In unserer flüssigen Arbeitswelt zerfließen die Grenzen zwischen Arbeit und Freizeit, Performance und Spiel. Die Digitalisierung macht Arbeit zunehmend ort- und zeitlos. Menschen arbeiten in der Digitalen Moderne mehr denn je multilokal und situationselastisch – im Büro, von unterwegs aus, im Coworking Space, im Home Office usf. – schon heute werkelt bereits über die Hälfte der weltweit Beschäftigten mindestens 2,5 Tage außerhalb ihres Büros (IWG Global Workspace Survey, 2019).
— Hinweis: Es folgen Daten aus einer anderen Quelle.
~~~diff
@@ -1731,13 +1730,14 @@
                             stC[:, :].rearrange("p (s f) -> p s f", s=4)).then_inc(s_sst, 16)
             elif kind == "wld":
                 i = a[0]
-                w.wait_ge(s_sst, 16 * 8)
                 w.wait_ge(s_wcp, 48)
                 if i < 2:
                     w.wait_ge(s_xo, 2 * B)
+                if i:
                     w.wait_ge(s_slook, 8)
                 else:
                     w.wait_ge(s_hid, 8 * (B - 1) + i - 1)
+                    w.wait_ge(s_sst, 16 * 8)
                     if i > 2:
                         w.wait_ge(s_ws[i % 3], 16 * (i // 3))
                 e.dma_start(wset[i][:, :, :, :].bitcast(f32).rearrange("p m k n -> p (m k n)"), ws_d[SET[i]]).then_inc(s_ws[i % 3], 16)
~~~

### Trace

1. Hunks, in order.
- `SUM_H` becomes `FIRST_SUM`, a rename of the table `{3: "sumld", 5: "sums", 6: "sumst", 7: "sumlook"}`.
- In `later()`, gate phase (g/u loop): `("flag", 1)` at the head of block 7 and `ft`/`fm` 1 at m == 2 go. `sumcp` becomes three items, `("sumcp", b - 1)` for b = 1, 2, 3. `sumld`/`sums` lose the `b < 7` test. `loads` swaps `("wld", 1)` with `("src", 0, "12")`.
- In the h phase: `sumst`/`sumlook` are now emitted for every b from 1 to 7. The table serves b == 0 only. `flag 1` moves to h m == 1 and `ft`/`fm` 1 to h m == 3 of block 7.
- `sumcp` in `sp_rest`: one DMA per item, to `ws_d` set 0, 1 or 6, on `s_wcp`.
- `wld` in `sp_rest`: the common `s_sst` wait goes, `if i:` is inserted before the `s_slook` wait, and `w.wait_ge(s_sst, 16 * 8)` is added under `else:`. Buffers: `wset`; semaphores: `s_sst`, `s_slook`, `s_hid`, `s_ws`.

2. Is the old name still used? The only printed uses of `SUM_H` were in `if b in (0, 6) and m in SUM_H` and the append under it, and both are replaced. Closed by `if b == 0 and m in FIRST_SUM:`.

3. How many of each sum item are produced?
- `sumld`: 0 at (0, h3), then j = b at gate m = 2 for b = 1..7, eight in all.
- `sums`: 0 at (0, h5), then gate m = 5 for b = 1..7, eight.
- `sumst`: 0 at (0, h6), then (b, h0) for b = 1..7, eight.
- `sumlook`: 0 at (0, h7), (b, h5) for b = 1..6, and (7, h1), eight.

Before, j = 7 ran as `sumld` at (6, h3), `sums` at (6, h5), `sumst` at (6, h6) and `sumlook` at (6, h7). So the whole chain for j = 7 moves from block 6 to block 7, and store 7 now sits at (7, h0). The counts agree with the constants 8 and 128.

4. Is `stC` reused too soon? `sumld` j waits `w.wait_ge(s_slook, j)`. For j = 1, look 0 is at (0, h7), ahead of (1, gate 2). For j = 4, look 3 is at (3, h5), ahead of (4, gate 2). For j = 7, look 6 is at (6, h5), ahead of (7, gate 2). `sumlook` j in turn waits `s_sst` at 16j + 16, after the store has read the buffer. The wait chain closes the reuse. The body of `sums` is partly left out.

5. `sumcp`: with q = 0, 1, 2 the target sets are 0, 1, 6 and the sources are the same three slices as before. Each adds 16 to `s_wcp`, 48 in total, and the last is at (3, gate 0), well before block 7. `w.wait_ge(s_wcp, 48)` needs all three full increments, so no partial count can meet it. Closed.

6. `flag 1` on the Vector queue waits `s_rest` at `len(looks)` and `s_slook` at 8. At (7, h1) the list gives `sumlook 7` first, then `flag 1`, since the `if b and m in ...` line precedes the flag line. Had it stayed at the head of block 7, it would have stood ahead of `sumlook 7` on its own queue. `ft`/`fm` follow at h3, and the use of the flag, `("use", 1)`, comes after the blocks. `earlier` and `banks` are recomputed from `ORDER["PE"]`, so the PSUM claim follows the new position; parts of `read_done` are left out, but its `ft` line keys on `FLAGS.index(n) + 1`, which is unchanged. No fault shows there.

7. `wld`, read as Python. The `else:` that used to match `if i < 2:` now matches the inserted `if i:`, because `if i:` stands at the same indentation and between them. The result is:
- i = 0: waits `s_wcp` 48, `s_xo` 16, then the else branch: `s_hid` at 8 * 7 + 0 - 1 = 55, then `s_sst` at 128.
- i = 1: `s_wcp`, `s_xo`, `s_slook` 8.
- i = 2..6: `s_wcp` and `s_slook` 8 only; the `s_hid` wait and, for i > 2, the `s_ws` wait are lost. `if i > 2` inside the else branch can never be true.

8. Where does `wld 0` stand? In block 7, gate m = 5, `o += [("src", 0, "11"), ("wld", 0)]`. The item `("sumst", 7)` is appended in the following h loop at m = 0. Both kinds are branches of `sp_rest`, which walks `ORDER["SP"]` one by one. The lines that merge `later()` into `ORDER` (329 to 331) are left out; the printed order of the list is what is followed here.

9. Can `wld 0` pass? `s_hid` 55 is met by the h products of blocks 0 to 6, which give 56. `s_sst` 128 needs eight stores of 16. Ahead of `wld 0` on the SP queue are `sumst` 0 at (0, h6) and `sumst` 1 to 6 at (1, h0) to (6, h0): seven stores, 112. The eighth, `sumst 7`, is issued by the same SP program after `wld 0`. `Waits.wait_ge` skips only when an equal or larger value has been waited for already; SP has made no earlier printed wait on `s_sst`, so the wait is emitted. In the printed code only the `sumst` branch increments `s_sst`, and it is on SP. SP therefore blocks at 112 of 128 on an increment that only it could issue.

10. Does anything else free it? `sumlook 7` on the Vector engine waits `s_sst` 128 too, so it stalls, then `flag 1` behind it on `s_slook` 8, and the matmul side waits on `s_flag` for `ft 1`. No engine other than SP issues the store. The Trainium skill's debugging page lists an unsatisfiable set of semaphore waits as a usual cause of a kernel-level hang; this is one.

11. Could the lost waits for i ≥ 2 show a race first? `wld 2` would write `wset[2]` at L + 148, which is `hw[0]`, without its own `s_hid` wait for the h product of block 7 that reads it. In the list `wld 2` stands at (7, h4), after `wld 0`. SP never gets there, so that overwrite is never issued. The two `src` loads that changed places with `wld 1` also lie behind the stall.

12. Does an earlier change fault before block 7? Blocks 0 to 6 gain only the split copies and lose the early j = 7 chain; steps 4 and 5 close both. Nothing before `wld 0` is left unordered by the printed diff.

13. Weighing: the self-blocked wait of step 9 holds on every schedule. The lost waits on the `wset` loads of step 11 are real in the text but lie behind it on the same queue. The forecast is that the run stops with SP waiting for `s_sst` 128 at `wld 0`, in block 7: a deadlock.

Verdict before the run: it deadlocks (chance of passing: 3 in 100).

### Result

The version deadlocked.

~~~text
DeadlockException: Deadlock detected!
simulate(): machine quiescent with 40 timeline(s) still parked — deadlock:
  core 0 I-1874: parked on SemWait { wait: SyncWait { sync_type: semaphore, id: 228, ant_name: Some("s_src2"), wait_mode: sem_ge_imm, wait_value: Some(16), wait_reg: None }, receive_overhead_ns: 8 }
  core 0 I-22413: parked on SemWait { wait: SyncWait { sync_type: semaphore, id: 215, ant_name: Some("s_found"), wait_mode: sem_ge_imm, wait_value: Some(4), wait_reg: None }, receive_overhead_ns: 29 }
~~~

Die Dezentralisierung der Arbeit geht einher mit ihrer Flexibilisierung. Anytime, anywhere. Noch stemmen sich die Verteidiger der alten Ordnung mit Regulatorien wie Arbeitszeiterfassung etc. gegen die neue Unordnung. Eine digitale Plattform-Ökonomie, in der Wertschöpfung branchenübergreifend und ubiquitär generiert wird, erfordert jedoch flüssige individuelle Modelle. Die digitale Transformation ist in erster Linie eine kulturelle: Unternehmen werden zu agilen Organisationen, aus vertikalen Hierarchien und Ab-Teilungen bilden sich flexible, projektorientierte Netzwerke, die virtuell gesteuert werden. Die Grenzen zwischen Angestellten und Selbständigen sind fließend („Intrapreneurship“). Output ersetzt Präsenz, individualisierte Job-Modelle (4-Tage-Woche, Tandem-Jobs etc.) setzen sich künftig verstärkt durch.
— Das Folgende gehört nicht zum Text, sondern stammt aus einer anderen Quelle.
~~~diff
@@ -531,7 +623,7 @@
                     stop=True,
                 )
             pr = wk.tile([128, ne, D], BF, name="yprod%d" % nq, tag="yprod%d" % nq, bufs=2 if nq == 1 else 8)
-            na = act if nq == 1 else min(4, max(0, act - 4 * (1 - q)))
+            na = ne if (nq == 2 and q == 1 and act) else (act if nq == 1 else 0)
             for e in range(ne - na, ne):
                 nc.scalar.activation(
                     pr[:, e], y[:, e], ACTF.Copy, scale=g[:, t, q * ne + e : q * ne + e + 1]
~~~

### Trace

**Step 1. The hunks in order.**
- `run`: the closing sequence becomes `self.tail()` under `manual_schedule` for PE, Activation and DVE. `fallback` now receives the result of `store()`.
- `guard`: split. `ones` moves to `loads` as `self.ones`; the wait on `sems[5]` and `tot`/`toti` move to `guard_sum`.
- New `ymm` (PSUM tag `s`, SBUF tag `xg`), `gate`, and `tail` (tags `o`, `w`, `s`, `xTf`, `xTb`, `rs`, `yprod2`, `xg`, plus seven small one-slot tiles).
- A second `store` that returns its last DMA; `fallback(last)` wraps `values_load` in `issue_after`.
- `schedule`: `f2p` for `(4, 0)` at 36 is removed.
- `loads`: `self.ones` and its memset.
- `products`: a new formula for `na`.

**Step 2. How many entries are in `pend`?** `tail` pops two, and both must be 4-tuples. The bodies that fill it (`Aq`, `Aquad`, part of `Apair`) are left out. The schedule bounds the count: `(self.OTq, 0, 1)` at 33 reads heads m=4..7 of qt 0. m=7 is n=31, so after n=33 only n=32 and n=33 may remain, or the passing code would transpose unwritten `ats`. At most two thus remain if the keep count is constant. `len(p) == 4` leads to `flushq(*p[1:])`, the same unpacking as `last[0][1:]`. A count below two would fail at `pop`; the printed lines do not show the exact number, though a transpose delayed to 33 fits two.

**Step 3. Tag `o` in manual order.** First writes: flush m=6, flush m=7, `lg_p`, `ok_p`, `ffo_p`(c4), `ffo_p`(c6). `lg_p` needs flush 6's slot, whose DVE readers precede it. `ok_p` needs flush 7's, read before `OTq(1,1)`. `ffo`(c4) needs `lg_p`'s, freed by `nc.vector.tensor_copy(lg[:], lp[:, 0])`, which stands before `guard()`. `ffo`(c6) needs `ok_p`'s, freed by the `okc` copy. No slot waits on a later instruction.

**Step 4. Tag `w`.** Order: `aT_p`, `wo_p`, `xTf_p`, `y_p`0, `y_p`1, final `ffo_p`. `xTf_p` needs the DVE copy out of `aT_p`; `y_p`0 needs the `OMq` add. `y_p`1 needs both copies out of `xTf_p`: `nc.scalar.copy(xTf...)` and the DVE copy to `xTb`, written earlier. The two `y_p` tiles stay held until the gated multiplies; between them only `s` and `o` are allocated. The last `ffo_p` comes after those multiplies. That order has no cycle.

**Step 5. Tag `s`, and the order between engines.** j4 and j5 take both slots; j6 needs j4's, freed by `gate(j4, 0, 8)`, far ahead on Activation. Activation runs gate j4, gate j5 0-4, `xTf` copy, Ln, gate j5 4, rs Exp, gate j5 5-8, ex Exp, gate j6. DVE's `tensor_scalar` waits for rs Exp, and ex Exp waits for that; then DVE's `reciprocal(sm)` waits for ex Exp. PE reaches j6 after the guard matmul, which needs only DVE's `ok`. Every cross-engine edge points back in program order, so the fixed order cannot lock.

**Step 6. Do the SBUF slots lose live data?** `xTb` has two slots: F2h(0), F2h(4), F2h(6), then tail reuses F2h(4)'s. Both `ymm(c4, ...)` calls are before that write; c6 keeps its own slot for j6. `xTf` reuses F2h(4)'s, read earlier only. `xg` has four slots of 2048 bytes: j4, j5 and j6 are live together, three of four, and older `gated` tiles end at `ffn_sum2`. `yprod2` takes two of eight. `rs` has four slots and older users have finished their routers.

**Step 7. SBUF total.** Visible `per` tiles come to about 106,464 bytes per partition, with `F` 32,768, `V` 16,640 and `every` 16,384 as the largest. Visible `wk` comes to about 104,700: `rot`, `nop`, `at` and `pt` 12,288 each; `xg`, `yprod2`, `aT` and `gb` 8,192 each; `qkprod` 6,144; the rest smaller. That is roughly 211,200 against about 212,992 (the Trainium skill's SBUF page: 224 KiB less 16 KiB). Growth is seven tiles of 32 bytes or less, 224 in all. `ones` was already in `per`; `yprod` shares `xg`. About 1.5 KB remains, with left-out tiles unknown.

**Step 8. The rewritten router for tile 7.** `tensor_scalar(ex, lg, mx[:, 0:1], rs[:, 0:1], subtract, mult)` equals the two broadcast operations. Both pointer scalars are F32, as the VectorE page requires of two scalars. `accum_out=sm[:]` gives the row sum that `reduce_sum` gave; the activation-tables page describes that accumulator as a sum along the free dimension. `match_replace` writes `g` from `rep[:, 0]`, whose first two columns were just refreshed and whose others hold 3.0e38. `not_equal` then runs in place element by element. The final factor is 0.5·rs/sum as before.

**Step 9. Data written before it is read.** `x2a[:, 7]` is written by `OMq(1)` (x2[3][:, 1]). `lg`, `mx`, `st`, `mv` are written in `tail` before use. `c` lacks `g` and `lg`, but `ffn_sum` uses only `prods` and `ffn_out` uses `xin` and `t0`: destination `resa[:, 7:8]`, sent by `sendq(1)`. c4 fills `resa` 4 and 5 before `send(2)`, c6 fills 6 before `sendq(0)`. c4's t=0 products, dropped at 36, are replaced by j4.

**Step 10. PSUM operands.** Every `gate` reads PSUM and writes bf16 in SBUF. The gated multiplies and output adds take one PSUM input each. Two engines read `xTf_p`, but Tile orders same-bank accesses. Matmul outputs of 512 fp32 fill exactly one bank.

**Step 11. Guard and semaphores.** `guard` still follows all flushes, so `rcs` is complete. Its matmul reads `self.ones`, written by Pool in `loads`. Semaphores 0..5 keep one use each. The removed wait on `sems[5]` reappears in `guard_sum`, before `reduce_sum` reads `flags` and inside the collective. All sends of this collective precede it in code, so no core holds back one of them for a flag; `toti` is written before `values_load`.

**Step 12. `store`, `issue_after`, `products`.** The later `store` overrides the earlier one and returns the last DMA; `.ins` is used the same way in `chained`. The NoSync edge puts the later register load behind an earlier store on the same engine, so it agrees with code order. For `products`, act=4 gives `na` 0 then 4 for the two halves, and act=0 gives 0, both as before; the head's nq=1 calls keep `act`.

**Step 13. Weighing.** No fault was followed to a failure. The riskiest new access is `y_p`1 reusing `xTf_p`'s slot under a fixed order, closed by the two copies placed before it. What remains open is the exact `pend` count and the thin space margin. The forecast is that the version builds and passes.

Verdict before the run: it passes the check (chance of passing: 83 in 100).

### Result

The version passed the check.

Der wahre Paradigmenwechsel aber erfolgt durch den Einsatz von künstlicher Intelligenz und Automatisierung. Sprach-Assistenten, Bots und Algorithmen übernehmen immer mehr operative Tätigkeiten im Job – die Rollen zwischen Mensch und Maschine werden neu verteilt. KI schafft nicht nur, sondern kostet auch Jobs – seriöse Prognosen gehen von ca. 10 Prozent aus, wobei hier auch – zumindest bis 2030 – der demografische Wandel abgefedert wird. Teamwork von morgen bedeutet somit auch ein neues Co-Working, ein Zusammenspiel von Mensch und Künstlicher Intelligenz, Robotik & Co. – darauf sind viele Organisationen noch nicht wirklich vorbereitet.
Wenn Arbeit zunehmend ort- und zeitlos wird, dann verändert sich auch der Arbeits-Ort. Die Arbeit zieht ebenso ein in unsere Freizeit wie auch umgekehrt. Arbeit wird decodiert und in einer kreativen Wissensgesellschaft mit spielerischen (Freizeit-)Elementen aufgeladen. „Arbeit hat ihren Ort gewechselt, vom Universum der Ordnung und Zukunftskontrolle ins Reich des Spiels“ (Andreas Reckwitz).
Hybride Workspaces entstehen, kreative Mischformen zwischen Büros und Freizeitparks, Klosterzelle und Espressobar – smarte Technologien sind dabei immer (unsichtbar) eingebettet. Eine intelligente Umwelt korrespondiert mit der individuellen Arbeitssituation des Users. So passt sich z.B. der Smart Desk dem jeweiligen User-Profil an, reguliert entsprechend die Tischhöhe oder gleicht die empfohlene Sitzdauer mit Gesundheitsdaten ab. Technologie wandert aber auch in unseren Körper, etwa in Form von in die Haut implementierte Mikrochips, die u.a. als multifunktionale (Bezahl-) Karte dienen, wie sie inzwischen bei einigen Unternehmen wie z.B. TUI Schweden bereits im Einsatz sind. Ja, die Umwelt wird intelligenter, der Mensch nicht selten dümmer.
Arbeitsorte spiegeln immer die DNA eines Unternehmens, seinen Spirit. Die „Logik des Besonderen“ (A. Reckwitz) erfasst naturgemäß auch die Orte der Produktivität, bestimmt das Place Making. Büros sind Dritte Orte, hybride Werkstätten, die Identität stiften, die Identifikation mit dem Unternehmen stärken und die Kreativität der Mitarbeiter fördern sollen. Denn diese ist das kostbarste unternehmerische Gut und die wichtigste Kulturtechnik der disruptiven Digital-Moderne.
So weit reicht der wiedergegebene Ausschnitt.